An algorithm is correct if three conditions are fulfilled for every feasible input:

  1. All operations are well-defined. For example, access to an array component outside the array's index range and accessing an attribute or method of void are ill-defined operations.
  2. Each loop and recursion terminates regularly, that is, the break condition is fulfilled after a finite number of operations.
  3. The output delivered by the algorithm is a feasible solution to the given input.

Invariant

  1. The invariant of a loop consists of all assertions that are true immediately before the first iteration, immediately after the last iteration, and between two iterations. These assertions are called the invariant assertions of this loop.
  2. The invariant of a recursion consists of all assertions that are fulfilled immediately after each recursive call. These assertions are called the invariant assertions of this recursion.

Remarks:

  1. If an algorithm only accesses its input and its own local data, the invariant assertions are assertions about these local data and nothing else.
  2. The invariant of an algorithm has a specific function in the correctness proof for the algorithm.

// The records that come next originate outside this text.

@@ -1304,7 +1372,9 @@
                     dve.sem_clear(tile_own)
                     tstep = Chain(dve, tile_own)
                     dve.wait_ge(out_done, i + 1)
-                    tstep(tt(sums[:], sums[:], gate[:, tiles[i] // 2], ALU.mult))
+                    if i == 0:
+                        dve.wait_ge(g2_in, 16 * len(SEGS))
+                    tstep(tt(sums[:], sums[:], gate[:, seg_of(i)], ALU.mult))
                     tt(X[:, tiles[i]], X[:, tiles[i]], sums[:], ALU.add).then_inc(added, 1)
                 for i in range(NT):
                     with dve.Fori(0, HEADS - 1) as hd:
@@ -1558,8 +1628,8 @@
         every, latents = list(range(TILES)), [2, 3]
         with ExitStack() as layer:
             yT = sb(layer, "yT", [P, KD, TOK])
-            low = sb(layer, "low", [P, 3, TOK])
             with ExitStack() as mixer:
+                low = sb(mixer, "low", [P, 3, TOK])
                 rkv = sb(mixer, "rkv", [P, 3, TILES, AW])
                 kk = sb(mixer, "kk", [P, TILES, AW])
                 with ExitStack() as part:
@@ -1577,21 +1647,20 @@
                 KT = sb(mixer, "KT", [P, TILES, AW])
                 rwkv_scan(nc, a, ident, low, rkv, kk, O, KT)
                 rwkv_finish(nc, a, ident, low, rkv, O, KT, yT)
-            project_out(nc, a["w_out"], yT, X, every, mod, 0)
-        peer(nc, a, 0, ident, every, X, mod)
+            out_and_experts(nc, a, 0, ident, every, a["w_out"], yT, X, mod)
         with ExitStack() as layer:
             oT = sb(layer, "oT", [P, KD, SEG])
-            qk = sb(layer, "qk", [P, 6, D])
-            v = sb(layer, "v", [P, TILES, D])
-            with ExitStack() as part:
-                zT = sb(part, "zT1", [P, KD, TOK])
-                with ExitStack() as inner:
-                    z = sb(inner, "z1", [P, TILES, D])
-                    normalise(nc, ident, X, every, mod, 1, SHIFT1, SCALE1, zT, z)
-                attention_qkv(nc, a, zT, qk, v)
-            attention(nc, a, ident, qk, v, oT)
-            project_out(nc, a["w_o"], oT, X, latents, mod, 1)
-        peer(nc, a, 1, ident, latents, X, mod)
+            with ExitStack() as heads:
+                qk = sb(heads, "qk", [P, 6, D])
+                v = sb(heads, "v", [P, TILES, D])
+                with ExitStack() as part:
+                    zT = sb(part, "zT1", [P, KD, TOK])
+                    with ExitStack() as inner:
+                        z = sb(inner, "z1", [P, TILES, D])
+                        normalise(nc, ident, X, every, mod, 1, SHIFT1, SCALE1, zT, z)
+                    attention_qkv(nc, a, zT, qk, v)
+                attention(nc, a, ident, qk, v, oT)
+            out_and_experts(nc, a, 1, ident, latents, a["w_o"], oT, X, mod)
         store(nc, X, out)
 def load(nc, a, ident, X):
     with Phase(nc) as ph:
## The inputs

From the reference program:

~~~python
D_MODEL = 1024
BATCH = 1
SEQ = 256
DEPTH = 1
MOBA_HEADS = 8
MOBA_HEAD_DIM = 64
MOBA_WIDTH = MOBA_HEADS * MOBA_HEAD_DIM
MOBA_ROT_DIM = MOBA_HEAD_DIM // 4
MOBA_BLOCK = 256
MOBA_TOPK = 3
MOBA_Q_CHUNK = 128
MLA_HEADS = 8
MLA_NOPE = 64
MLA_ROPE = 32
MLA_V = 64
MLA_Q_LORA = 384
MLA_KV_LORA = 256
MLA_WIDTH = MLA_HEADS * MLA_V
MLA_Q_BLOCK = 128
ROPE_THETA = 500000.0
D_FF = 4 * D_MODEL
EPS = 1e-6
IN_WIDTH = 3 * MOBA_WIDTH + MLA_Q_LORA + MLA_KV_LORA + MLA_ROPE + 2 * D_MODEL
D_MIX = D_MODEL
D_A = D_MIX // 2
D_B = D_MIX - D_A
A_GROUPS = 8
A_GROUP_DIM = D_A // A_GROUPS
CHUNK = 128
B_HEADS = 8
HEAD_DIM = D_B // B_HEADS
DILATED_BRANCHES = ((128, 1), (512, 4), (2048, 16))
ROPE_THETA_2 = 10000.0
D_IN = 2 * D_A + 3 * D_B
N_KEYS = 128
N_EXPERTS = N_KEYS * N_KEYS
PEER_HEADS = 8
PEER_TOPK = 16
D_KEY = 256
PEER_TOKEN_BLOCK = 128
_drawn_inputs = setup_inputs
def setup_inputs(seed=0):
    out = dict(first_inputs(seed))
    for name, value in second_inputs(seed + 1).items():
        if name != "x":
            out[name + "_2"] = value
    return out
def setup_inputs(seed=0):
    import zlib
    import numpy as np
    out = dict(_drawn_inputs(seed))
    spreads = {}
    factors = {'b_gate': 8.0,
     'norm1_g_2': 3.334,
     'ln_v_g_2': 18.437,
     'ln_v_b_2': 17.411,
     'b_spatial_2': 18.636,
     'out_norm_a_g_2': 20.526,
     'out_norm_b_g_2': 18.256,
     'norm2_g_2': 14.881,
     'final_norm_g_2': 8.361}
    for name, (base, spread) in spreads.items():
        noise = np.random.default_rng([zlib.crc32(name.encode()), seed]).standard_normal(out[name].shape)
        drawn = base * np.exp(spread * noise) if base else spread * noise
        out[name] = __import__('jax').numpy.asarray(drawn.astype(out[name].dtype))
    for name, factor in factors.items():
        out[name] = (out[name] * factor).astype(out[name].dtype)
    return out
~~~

Typically, in a documentation, only those invariant assertions are stated that are relevant for this purpose.
  3. The invariant is also essential for testing purposes: a white-box test of a loop/recursion should definitely check maintenance of all relevant invariant assertions.
  4. Last not least, the invariant is the very "essence" of the algorithmic idea; understanding the algorithm deeply amounts to understanding the invariant.

Variant

  1. The variant of a loop consists of all differences between the state immediately before an iteration and the state immediately after that iteration (typically, but not exclusively, the values of integral loop variables).
  2. The variant of a recursion consists of all differences between the input of a recursive call [math]\displaystyle{ X }[/math] and the inputs of all recursive calls that are directly called in [math]\displaystyle{ X }[/math] (typically, but not exclusively, some integral measure of the size of the input).

Remarks:

  1. If an algorithm only accesses its input and its own local data, the variant states changes of the contents of these local data and nothing else.
  2. The variant of an algorithm has a specific function in the correctness proof for the algorithm. Typically, in a documentation, only those variant assertions are stated that are relevant for this purpose.
  3. The variant is also essential for testing purposes: a white-box test of a loop/recursion should definitely check all relevant changes.

Correctness proofs

  1. Assuming the algorithm is correct:
    1. The variant implies that the break condition will be fulfilled
      1. after a finite number of iterations in case of a loop;
      2. after a finite number of recursive calls in case of a recursion.
    2. Correctness of the output follows from what the invariant says about the state immediately after the last iteration.
  2. Proving the invariant amounts to an induction on the number of iterations performed so far / the recursion parameter over which the variant of the recursion id defined.
    1. The invariant is the induction hypothesis.
    2. Proving the induction basis amounts to proving that the initialization establishes the invariant.
    3. Proving the induction step amounts to proving that an iteration / a recursive call maintains the invariant.

Remarks:

  1. In a nutshell, the variant proves termination, and the invariant proves that the output is correct.
  2. Typically, well-definedness of all operations is not considered explicitly in correctness proofs. The reason is that well-definedness is non-trivial in rare cases only.
  3. In many cases, correctness of the output follows immediately from what the invariant says about the state immediately after the last iteration; in other cases, additional arguments are necessary to prove correctness of the output.
  4. The variant is also essential to estimate, asymptotically, the number of iterations / the recursion depth.